Он шел по ходу сообщения, заглядывал в ячейки, где под плащ-палатками и шинелями на соломенной подстилке спали его бойцы, обхватив винтовки. Перебирал в памяти эпизоды прошедших дней. Оценивал, во что, во сколько жизней обошлись его просчеты. Вспоминал убитых. Он помнил всех. И совершенно не думал о том, что необходимо сделать что-то такое, что поможет ему вернуть его четыре шпалы и прежнюю высокую должность командира полка. Вчера, когда в Малееве начала накапливаться немецкая моторизованная колонна и еще неясно было, помогут им «катюши» или не успеют с выдвижением, как это не раз случалось, он с болью думал: эх, Мотовилов, где твой полк? Сюда бы его сейчас! Полк, полк… Об этом думать – все одно что кастрированного барана яйцами дразнить.

Перед пулеметным окопом он остановился, чтобы закурить. Но как присел, так и сидел, пока не дослушал разговор пулеметчиков. Разговаривали двое. Это был расчет сержанта Трояновского. Самого Трояновского вчера утром отвезли на санитарной подводе в Серпухов. Рана оказалась серьезной. Пробило легкое. Ночью начал задыхаться. А утром, как только из тыла прибыл санитарный транспорт, погрузили на телегу и – выздоравливай, сержант Трояновский, да поскорее возвращайся. Как он ловко мост рванул! Вместе с танком. Надо как-то часок выкроить и представления на людей подготовить. На особо отличившихся в боях против немецко-фашистских захватчиков, в гриву-душу их… Народ-то, если подумать, хороший ему попался. Не все успели солдатами стать. Но это уж – какая кому судьба. Вот выберемся из этой кутерьмы, подумал Мотовилов с надеждой, и тогда засяду за представления. Список на награждения он уже вел. В блокноте выделил отдельный листок и пополнял его убитыми, ранеными и уцелевшими. Все они отличились в бою и достойны наград. За убитых медаль родня получит. Это будет справедливо. Может, детям в сельмаге лишний кусок хлеба выдадут за погибшего батьку.

Разговаривали двое.

– А мне теперь что осталось?… Свою войну я уже провоевал. Вот так, Кондратушка.

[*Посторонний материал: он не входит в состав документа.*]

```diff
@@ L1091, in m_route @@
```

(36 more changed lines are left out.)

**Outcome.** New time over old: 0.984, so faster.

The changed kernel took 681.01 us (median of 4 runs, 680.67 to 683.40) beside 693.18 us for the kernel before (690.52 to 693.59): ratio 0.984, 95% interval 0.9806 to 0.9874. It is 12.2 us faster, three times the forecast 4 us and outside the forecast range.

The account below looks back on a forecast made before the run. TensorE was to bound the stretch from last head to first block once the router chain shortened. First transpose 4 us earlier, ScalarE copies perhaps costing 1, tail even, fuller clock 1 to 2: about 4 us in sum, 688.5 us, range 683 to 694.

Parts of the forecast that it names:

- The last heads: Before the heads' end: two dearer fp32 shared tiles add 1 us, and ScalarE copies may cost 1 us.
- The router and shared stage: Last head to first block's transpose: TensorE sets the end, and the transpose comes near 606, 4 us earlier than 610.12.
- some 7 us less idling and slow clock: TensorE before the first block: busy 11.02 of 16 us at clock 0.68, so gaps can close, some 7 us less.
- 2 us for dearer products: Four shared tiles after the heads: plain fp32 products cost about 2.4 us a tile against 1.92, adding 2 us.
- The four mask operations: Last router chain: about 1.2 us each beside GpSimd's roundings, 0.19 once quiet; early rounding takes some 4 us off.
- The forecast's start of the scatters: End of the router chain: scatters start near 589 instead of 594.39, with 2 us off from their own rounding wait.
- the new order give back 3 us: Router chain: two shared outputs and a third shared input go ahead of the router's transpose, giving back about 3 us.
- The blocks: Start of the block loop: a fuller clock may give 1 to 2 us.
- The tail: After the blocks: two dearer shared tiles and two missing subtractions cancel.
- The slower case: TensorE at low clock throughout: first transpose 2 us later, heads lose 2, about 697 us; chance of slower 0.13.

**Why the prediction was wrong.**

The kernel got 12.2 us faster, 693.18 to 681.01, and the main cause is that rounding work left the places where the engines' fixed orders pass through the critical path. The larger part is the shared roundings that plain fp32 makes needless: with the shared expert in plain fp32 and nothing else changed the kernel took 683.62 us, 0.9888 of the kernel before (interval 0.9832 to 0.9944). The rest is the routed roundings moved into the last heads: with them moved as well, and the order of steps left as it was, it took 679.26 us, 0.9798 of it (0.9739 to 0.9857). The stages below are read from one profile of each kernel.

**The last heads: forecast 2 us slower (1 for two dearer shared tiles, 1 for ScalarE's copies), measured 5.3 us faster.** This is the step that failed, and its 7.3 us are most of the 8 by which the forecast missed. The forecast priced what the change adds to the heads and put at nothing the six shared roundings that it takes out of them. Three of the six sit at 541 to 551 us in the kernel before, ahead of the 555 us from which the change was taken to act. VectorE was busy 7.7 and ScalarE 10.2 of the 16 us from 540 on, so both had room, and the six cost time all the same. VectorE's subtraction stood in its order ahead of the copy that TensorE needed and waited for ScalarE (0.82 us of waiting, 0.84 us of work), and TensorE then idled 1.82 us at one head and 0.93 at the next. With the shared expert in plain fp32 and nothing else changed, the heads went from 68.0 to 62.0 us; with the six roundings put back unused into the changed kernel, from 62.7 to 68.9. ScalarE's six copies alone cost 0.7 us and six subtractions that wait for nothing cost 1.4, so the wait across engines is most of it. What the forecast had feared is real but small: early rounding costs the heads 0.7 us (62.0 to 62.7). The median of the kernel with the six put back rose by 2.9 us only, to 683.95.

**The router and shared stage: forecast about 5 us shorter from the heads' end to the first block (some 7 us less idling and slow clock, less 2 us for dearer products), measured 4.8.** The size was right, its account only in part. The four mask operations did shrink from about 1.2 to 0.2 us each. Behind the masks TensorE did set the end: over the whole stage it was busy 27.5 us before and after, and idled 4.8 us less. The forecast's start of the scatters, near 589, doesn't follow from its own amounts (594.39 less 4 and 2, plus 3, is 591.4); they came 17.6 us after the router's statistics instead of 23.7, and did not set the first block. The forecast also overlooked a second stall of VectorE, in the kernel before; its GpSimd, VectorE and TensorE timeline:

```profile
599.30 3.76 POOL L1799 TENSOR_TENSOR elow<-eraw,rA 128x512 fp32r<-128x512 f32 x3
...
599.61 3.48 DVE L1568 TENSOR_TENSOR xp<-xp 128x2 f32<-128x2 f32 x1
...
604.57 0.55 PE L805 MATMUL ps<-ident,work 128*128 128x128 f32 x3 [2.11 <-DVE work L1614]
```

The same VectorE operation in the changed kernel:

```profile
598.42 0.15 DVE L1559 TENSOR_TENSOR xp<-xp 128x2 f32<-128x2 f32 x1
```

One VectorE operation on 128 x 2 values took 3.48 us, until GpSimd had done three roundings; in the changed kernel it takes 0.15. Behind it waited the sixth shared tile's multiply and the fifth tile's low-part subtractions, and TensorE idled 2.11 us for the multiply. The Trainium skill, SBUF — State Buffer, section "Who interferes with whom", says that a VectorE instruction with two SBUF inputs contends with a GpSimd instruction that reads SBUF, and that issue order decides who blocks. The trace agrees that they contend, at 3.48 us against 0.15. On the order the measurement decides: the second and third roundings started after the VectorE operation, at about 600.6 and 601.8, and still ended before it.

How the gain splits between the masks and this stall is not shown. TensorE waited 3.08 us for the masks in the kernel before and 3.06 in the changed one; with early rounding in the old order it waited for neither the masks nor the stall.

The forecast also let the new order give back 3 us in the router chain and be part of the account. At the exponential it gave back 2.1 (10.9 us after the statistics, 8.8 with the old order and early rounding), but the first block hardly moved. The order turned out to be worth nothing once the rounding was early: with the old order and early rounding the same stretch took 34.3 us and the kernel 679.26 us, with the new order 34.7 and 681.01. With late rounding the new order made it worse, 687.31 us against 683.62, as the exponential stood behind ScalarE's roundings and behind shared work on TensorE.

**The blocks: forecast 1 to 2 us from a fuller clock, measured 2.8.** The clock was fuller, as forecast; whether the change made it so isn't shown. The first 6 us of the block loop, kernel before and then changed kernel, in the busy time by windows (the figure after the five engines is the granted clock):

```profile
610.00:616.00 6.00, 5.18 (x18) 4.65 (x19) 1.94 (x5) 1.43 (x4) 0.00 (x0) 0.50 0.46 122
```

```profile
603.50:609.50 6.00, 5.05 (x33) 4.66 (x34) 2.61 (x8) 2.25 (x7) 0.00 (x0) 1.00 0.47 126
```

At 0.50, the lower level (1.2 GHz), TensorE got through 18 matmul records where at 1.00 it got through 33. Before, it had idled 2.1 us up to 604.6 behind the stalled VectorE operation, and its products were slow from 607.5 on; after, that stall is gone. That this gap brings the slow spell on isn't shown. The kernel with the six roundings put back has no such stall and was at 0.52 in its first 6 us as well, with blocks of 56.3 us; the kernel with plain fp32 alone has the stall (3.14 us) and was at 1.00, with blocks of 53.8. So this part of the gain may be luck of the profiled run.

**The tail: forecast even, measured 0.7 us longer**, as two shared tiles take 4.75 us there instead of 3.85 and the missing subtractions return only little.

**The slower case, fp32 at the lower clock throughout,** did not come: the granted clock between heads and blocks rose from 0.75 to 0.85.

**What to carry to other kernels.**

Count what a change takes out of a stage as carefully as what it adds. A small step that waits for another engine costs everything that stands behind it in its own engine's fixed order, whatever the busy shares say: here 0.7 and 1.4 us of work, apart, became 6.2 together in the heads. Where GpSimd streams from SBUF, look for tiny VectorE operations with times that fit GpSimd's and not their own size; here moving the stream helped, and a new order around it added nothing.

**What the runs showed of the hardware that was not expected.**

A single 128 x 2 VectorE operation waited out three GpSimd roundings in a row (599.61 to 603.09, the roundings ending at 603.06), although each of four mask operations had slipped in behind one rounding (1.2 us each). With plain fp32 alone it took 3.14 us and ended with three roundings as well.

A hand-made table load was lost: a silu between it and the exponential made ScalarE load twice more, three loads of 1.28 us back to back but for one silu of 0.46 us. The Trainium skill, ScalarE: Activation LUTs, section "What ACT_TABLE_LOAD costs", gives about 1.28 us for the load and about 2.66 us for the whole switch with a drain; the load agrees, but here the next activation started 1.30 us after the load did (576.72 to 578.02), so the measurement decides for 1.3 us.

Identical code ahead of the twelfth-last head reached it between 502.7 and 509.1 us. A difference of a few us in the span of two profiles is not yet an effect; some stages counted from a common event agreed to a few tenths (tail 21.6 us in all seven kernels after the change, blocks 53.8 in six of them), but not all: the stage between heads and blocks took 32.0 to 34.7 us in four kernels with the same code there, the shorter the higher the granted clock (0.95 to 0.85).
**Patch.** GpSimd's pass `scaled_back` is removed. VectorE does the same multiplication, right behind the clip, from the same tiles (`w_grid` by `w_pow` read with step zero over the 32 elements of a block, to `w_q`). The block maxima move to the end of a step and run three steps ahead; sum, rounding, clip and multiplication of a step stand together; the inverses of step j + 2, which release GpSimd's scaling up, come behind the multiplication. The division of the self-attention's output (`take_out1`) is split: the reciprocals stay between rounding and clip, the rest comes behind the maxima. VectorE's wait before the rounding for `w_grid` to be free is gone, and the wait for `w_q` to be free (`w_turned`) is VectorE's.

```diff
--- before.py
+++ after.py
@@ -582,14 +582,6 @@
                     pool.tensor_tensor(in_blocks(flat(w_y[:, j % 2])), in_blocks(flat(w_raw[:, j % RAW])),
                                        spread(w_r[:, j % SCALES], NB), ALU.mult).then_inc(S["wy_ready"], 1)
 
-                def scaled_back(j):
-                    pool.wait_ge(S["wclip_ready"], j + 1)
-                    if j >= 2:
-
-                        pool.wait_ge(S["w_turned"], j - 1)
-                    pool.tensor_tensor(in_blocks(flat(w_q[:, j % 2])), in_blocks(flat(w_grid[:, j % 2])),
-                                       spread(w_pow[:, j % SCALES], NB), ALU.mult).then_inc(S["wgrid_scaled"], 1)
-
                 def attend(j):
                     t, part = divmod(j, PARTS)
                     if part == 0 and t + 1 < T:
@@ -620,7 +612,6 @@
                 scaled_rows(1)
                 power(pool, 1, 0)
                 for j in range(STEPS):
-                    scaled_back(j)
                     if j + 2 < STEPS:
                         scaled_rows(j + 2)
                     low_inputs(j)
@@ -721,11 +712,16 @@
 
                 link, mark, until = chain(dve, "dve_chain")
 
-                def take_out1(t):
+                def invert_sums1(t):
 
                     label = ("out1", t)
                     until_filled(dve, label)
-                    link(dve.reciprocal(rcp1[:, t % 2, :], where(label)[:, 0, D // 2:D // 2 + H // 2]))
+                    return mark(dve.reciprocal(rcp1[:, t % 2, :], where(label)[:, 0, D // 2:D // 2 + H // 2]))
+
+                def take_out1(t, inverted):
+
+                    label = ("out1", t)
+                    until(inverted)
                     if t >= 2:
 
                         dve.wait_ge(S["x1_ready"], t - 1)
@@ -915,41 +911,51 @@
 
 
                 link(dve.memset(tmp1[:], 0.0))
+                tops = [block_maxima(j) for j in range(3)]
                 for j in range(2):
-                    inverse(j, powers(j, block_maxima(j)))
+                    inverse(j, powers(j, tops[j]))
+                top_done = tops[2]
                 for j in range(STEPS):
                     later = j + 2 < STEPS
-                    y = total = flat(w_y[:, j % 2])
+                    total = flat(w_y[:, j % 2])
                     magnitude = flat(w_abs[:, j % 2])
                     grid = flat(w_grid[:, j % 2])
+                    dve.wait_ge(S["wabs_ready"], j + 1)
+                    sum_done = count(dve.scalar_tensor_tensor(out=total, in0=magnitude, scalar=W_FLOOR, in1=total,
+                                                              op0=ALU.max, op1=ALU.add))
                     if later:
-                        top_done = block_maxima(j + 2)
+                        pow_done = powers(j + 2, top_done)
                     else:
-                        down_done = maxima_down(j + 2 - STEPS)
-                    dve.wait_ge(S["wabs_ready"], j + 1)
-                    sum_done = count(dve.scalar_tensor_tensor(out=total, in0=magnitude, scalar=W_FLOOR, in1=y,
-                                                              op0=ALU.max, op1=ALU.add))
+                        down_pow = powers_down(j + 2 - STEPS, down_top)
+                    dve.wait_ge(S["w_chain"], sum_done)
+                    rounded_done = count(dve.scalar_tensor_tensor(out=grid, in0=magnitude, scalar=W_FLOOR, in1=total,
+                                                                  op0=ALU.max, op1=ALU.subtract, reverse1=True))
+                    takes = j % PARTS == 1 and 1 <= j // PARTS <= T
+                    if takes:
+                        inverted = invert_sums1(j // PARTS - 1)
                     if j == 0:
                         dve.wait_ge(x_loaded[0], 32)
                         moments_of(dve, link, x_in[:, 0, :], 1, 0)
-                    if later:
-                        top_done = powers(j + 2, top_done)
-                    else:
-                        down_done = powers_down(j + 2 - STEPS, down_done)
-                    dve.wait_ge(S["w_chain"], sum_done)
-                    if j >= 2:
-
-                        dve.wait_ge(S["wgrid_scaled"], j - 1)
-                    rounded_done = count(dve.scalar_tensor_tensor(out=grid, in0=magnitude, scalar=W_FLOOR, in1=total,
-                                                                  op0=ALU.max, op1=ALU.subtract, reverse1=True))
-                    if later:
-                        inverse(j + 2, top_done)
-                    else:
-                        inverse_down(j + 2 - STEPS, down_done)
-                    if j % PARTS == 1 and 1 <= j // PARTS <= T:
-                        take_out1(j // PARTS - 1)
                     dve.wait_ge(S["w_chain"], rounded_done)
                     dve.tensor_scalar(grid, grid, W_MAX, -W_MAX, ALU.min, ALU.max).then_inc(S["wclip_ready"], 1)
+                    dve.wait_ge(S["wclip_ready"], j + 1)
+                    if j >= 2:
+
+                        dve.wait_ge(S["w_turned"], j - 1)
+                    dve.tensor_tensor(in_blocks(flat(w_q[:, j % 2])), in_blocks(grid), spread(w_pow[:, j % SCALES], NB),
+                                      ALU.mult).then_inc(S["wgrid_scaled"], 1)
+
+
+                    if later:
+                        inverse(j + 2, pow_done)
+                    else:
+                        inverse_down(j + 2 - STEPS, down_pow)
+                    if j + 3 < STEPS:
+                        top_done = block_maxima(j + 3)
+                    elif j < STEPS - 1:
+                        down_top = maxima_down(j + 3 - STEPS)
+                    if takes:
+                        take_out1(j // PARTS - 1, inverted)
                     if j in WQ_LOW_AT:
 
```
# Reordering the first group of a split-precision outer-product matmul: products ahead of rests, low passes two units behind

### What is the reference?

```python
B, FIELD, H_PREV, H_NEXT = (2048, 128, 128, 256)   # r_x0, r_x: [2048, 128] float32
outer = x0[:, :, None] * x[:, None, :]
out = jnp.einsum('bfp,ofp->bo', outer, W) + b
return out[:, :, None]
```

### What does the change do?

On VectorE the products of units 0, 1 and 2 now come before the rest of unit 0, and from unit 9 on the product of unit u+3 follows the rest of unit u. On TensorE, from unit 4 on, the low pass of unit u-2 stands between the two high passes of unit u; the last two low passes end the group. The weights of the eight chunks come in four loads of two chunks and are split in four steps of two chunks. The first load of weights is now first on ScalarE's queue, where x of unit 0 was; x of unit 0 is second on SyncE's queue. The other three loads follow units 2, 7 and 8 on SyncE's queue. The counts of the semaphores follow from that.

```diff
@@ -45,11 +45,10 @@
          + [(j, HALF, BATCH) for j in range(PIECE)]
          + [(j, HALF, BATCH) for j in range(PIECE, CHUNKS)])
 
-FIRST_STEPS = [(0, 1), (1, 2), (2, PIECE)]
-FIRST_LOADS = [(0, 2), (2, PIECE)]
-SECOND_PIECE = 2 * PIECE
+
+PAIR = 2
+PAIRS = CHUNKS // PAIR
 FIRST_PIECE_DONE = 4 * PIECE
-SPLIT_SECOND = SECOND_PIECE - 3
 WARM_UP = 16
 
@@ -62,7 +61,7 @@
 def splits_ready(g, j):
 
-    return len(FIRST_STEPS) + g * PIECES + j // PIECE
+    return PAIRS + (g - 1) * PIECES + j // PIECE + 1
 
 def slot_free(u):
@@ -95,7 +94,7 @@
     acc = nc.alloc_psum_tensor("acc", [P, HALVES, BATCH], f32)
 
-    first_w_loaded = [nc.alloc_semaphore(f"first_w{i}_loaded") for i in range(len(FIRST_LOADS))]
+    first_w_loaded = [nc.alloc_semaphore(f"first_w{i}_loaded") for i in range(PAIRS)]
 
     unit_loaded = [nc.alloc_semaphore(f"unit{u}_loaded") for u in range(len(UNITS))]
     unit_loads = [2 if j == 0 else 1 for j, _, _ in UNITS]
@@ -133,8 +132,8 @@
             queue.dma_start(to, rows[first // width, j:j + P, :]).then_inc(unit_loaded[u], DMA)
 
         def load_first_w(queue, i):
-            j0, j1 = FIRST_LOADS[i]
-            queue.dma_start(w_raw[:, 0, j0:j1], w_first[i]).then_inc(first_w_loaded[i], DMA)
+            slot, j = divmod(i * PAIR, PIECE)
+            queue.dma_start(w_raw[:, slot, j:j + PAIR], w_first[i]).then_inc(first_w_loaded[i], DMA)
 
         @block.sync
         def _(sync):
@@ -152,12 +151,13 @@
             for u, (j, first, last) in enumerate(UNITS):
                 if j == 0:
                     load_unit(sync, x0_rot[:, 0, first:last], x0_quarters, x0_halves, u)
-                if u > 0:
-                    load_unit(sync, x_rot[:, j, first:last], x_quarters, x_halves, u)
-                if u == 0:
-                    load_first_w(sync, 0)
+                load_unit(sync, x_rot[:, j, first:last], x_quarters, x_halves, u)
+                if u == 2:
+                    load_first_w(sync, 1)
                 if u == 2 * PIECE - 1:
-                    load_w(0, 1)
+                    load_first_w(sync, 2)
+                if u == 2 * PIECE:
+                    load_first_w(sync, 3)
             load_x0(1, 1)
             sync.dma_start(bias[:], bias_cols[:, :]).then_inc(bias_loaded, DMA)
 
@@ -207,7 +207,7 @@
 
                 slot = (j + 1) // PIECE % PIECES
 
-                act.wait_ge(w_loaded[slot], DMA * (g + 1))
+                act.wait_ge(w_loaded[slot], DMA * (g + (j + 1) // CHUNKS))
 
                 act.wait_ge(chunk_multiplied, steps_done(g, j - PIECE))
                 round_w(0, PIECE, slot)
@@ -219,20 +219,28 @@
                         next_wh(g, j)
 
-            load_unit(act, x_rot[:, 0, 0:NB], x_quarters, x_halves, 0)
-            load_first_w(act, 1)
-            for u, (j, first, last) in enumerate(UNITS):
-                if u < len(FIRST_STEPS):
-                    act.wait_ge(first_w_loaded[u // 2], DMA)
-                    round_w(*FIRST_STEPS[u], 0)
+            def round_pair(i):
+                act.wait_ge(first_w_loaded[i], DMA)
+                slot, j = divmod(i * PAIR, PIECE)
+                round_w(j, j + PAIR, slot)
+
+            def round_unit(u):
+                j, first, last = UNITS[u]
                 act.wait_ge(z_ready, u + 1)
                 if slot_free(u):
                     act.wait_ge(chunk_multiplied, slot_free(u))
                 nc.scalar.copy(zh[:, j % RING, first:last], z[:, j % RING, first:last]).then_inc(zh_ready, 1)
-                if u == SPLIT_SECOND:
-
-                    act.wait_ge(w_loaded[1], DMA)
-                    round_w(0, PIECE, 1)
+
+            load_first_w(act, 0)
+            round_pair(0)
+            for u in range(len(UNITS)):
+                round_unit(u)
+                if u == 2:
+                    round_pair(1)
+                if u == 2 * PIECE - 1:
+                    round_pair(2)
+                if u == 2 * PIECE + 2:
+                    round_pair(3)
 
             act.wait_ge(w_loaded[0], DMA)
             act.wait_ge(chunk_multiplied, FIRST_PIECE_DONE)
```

Голос говорившего был наполнен такой тоской и безысходностью, что, услышав его, Мотовилов какое-то время не дышал.

– Орловская область под немцем. В сводке так написано. А я тут…

– Так и я тут. И командиры наши, – слабо и словно бы нехотя возразил ему второй голос. – И вся рота.

– Вся рота… Что мне рота? Что мне рота, Кондратушка, если семья моя под немцем, а я тут? Жена, Алена Ивановна, дети, Петя, Гриша и Настюшка, отец Алексей Никитич, мать Марфа Гурьевна, бабка моя, Ульяна Захаровна… А я отступаю от самого Смоленска и не могу ничего сделать. Я ведь в немца только и выстрелил что позавчера, возле речки. Поздно. Что мне теперь делать, не знаю.

– Что тут сделаешь, Никита, терпи. Все терпят. Ни у одного тебя семьи на занятой территории. Не пойдешь же туда.

– Не пойдешь… Тут вот и задумаешься.